The bus tends to be around €6-7, depending on the airport and the coach company. The train is about €15 for the fast train or €8 for the regular one.
Public transport in Rome can get confusing. If possible, try to get a hotel or apartment in the historic center so you can see everything on foot – or else, find one by a metro stop. There are three metro lines, A, B & C, which run frequently. Buses are harder to figure out, but can take you to most places – it’s worth downloading an app such as Citymapper to make it easier.
You can buy tickets for the metro at any station, cash only, including cheaper tickets for 24 or 48 hours. For the buses, however, you need to buy a ticket before you get on the bus, usually from a tobacconist/café. They must be validated when you get on, and all public transport tickets are €1.50.
Taxis are everywhere, but expensive. Uber only offers its Uber Black luxury option, which can get expensive. MyTaxi is a good substitute, or if you want to schedule your transportation in advance, book a private transfer.
The official language of Rome is, obviously, Italian, but if your language skills are a bit rusty, don’t worry too much as most people that you’ll interact with on a day-to-day basis in restaurants, hotels and tourist attractions will speak English. If you get stuck, here are a couple of handy expressions to help you out:
Do you speak English?
Can you speak more slowly?
Può parlare più lentamente?
How much does this cost?
Do you take credit cards?
Where is the bathroom?
Dov’è il bagno?
Tipping in Italy
The currency in Italy is the Euro. An important thing to remember about Italy is that cash is still king, it’s still necessary to carry a reasonable amount of cash around with you at all times to avoid getting stuck. In general, most restaurants will allow you to pay on card, as will large shops and tourist attractions, but for drinks, coffees, transport tickets and small items cards often aren’t accepted.

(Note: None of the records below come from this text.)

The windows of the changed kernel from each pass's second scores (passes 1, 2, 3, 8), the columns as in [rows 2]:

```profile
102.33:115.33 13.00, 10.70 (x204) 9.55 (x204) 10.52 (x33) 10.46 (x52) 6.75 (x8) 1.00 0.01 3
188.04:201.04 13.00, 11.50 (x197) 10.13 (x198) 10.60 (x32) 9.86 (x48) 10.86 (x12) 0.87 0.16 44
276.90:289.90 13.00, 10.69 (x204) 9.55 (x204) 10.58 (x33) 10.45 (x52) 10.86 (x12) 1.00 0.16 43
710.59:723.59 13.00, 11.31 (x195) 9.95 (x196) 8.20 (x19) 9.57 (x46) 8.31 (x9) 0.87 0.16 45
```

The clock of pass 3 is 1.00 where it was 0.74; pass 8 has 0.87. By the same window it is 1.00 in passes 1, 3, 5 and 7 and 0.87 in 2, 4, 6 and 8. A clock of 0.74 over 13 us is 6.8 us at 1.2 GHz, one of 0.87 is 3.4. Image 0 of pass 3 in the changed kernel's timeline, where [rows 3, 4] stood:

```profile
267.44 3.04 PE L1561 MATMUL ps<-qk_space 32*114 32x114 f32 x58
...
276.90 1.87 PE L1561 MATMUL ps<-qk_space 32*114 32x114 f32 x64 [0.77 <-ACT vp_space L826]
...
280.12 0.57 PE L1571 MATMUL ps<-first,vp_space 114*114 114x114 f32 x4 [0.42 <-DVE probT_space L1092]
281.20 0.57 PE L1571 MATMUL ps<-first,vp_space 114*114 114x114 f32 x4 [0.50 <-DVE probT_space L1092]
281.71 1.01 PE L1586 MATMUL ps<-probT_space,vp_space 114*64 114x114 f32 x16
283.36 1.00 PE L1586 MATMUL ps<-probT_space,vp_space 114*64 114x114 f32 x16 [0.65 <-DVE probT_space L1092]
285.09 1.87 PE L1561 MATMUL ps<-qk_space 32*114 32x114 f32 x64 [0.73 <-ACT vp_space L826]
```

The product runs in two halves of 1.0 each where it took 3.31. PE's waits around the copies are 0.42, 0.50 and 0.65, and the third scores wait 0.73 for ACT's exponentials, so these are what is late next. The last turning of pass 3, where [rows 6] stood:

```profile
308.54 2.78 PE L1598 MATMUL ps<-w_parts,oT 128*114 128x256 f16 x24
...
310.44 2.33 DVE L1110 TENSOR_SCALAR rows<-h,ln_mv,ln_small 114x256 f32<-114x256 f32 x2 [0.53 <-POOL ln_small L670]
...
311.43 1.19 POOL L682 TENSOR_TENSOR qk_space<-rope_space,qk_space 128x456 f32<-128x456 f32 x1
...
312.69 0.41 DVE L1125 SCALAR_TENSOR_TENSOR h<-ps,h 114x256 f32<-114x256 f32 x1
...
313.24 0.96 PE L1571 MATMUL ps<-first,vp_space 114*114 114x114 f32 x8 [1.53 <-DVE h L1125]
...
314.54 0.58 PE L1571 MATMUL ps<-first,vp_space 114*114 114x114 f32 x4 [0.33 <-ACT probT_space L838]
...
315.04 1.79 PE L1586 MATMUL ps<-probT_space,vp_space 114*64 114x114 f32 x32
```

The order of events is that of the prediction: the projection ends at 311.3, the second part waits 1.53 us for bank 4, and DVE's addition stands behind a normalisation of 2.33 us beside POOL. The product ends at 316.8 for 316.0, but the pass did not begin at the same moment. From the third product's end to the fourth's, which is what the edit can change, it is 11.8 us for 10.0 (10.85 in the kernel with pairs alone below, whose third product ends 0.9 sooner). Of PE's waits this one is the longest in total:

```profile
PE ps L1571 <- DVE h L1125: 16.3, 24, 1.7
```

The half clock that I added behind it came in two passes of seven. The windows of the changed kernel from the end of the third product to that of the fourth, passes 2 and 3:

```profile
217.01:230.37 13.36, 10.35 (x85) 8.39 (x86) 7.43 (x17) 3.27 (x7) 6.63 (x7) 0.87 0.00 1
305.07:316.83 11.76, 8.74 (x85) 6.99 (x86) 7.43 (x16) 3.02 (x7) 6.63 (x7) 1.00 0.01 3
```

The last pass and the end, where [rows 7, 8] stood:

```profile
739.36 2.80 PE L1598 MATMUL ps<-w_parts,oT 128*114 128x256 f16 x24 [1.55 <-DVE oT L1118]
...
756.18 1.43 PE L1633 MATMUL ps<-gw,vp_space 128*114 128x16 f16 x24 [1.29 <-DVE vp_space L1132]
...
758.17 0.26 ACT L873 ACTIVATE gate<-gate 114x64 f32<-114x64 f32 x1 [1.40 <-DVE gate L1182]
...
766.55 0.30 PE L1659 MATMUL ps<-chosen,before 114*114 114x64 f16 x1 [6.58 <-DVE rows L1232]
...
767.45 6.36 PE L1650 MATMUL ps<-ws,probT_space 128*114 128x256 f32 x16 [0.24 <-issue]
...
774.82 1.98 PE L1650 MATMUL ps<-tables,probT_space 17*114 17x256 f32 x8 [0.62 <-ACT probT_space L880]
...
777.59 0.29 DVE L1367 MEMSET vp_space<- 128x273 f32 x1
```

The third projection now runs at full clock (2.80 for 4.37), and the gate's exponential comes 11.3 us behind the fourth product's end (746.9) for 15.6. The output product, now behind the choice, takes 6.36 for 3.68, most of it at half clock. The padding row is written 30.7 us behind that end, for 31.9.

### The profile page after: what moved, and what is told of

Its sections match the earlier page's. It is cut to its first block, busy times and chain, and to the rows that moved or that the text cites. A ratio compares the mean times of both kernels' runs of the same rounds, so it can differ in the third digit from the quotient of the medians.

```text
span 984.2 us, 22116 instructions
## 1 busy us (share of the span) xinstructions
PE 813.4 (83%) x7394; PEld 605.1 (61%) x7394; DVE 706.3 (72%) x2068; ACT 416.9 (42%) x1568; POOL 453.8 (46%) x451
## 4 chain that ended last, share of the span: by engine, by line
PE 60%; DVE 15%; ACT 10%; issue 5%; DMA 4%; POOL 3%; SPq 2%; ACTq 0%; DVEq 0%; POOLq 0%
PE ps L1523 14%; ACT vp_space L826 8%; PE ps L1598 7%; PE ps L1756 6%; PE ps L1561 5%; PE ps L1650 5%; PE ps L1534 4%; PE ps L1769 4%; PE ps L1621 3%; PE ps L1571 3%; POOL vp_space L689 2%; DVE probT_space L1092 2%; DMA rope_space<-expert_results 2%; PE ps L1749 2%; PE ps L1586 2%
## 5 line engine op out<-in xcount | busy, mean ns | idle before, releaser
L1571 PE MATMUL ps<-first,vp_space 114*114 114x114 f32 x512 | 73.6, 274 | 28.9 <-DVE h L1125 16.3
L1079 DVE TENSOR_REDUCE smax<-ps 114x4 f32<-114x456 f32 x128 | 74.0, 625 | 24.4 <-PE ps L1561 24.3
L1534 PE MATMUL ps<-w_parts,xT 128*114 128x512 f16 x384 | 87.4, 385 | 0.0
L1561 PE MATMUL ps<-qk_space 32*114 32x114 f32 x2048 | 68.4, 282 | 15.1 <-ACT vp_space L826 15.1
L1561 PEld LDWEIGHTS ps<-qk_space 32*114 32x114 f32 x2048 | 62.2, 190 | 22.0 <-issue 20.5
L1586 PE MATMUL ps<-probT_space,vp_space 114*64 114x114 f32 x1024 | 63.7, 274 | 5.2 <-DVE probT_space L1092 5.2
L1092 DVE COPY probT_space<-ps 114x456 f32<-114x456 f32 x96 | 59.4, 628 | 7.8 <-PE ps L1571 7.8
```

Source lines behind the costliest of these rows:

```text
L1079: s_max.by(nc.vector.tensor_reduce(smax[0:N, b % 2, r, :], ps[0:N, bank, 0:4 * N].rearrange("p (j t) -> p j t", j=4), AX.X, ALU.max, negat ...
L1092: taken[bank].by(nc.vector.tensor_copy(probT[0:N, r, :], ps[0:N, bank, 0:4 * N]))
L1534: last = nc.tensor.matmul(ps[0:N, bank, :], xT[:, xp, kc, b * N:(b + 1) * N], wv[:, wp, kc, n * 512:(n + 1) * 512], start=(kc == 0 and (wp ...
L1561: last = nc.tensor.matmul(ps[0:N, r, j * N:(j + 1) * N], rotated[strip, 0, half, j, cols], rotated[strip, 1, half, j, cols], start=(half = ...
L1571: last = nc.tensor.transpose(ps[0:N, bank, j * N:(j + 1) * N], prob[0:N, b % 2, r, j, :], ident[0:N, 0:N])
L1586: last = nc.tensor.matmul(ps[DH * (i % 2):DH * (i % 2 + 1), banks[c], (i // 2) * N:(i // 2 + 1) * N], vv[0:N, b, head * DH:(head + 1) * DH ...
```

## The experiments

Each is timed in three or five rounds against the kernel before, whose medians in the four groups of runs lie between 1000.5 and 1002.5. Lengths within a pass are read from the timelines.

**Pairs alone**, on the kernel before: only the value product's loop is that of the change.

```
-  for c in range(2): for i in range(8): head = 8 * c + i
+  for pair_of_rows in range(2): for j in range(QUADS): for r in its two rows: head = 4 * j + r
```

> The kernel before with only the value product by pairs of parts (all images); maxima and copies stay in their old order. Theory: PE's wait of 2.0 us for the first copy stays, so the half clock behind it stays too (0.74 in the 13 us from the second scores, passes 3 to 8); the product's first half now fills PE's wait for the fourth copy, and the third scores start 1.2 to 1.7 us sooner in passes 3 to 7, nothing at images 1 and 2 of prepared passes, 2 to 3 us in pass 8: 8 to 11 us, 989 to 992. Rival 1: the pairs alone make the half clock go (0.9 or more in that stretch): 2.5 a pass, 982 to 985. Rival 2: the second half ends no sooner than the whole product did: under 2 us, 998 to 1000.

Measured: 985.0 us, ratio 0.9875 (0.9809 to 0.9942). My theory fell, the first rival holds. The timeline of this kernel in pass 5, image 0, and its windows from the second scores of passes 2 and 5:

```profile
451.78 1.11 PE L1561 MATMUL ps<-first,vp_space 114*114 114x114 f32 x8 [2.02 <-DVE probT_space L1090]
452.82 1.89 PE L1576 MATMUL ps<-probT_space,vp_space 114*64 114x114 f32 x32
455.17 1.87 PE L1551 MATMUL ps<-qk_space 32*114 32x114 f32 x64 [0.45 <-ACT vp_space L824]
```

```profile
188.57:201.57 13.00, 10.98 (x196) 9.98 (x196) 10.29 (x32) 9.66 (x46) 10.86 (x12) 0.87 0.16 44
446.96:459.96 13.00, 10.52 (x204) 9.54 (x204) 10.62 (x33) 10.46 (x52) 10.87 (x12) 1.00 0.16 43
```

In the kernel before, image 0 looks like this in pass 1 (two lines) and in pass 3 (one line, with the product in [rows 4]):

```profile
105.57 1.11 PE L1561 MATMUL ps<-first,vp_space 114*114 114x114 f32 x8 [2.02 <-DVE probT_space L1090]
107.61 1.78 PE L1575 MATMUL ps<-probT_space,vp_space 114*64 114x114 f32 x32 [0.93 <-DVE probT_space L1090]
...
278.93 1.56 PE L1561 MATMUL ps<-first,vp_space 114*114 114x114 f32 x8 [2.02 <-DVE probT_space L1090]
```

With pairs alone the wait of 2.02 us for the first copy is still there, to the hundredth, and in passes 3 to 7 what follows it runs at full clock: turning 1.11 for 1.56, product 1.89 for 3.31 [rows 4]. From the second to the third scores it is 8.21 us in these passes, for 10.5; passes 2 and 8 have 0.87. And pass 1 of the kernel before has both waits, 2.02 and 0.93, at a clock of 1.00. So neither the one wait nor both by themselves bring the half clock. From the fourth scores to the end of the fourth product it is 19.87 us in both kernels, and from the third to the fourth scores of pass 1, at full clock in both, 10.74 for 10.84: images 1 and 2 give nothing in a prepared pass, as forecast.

Tipping isn’t particularly expected in Italy, but ten percent left in cash for the waiter is always appreciated.
What to Pack
Where to start with Italian food? It’s often one of the top reasons why tourists come to Italy, and for good reason. Every region serves amazing, fresh, handmade delicacies.
A traditional Italian meal will go like this: antipasto (starter), primo (pasta) secondo (meat and vegetables), dolci (dessert), followed by coffee and liquors. Do Italians eat like this every day? Fortunately for those of us that live here, no! But these are typically the headings that you’ll see on a menu, so it’s best to have an idea of what they mean.
Where to Find Local Restaurants in Rome
Rome is a very touristy city, but it doesn’t mean that there aren’t good places to eat in the city center. In general, avoid restaurants within sight of a tourist attraction, with pictures of the food on the menu or people standing outside trying to hustle you in. Try to go to restaurants a little more off the beaten path. We also recommend having a local show you around their favorite spots.
Even in the most authentic restaurants, don’t expect particularly friendly service. Some of the best food is often flung at you without so much as a ‘hello’, but it’s guaranteed to be worth it. Areas a little more off the beaten track are guaranteed to find you a more authentic experience. For example, the area of Testaccio is well-known for being a classic Roman foodie area, packed with local restaurants.
Coffee in Italy
Italians take their coffee culture very seriously, and there are almost as many rules about coffee as there are for food. For example, if you ask for a coffee - ‘un café’ – you will get an espresso, which is usually drunk standing up in a bar. Italians do drink cappuccino, but only in the mornings with a pastry. Ordering a cappuccino after 11 is frowned upon, and straight after a meal is downright forbidden.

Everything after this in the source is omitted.